Deadline for manuscript submissions: 31 December 2026 | Viewed by 49
Special Issue Editors
Interests: anti-social behaviour in housing; building control; building illegality; governance of multi-owned housing; inclusive cities; informal housing; sustainability in the built environment; urban renewal and planning
Special Issues, Collections and Topics in MDPI journals
Special Issue Information
Dear Colleagues,
The imperative to create sustainable, healthy, and equitable urban futures is a central challenge of the 21st century. At the heart of this challenge lies the neighborhood, the fundamental scale of daily life where the abstractions of urban planning and design materialize into lived experience. The built environment, comprising streets, parks, housing, public spaces, and the connective tissue of infrastructure, is not a neutral backdrop but an active determinant of human well-being. It shapes opportunities for social interaction, physical activity, and access to essential services; it influences exposure to environmental stressors like noise, heat, and pollution; and it can either reinforce or mitigate social inequities. Consequently, understanding the multifaceted relationships between urban form, neighborhood quality, and resident well-being is a critical frontier for research and practice.
Historically, debates on urban quality of life have often oscillated between quantitative assessments of service provision and more qualitative, perceptual studies of place satisfaction. However, contemporary urban scholarship demands a more integrated and nuanced approach. There is growing recognition that well-being is a multi-dimensional construct encompassing physical and mental health, social cohesion, a sense of safety and belonging, and the capacity for personal fulfillment. The built environment interacts with each of these dimensions in complex, context-dependent ways. For instance, while mixed-use, walkable neighborhoods are frequently associated with higher levels of physical activity and social capital, their development must be carefully managed to avoid displacement and gentrification. Similarly, green infrastructure offers proven benefits for climate resilience and psychological restoration, yet its distribution is often uneven across socio-economic strata.
Despite significant advances in urban studies, public health, and environmental psychology, critical gaps persist. Research often remains siloed, with limited cross-disciplinary dialogue between planners, geographers, epidemiologists, sociologists, and architects. Many studies focus on singular built environment features (e.g., density, green space) without sufficiently accounting for the synergistic or antagonistic effects of their combination within a holistic neighborhood system. Furthermore, there is a pressing need for more longitudinal and comparative research to establish causal pathways and to understand how the impacts of the built environment vary across different cultural contexts, climatic zones, and demographic groups. The voices and subjective experiences of residents themselves must be more central to the assessment of what constitutes a “quality” neighborhood.

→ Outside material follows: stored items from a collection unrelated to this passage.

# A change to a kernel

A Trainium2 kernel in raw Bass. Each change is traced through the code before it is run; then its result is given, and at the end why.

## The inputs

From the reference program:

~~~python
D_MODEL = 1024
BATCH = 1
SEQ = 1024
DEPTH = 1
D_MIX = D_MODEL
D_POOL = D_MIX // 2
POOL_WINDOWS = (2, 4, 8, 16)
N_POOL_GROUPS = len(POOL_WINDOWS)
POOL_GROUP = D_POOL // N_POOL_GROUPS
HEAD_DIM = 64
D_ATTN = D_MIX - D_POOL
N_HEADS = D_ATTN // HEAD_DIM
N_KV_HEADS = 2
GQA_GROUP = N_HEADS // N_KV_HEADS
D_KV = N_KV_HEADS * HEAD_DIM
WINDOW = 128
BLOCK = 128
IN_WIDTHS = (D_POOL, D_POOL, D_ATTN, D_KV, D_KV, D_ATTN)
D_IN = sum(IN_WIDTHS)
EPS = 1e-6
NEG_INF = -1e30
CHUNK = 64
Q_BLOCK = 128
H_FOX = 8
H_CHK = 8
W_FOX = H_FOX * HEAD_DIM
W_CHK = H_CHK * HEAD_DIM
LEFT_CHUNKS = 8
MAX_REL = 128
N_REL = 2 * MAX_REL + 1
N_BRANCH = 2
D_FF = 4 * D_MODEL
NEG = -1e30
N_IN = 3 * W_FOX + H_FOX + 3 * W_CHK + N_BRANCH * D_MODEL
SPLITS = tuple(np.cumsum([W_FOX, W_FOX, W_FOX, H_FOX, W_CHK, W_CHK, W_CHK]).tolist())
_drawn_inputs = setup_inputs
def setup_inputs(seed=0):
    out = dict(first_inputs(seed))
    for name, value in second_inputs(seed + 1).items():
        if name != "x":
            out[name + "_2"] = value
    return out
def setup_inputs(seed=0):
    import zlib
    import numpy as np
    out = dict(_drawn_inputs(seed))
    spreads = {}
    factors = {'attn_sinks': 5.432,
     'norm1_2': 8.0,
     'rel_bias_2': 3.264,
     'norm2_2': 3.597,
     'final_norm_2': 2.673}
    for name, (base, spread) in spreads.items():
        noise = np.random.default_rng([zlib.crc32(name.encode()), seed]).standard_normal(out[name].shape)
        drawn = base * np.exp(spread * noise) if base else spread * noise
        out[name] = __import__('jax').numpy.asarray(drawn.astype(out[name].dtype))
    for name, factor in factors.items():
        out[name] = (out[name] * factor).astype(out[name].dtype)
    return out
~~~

This Special Issue seeks to address these gaps by providing a comprehensive, interdisciplinary forum for cutting-edge research that critically examines the linkages between urban planning, neighborhood-scale built environments, and resident well-being. We aim to collate empirical, theoretical, and methodological contributions that move beyond simple correlations toward a deeper understanding of mechanisms, trade-offs, and equitable pathways for neighborhood transformation. The topic is squarely aligned with the scope of Land, which engages with land-use change, spatial planning, and the human–environment interface. By focusing on the neighborhood as a pivotal unit of analysis, this issue will contribute to the journal's mission of fostering sustainable and just land management.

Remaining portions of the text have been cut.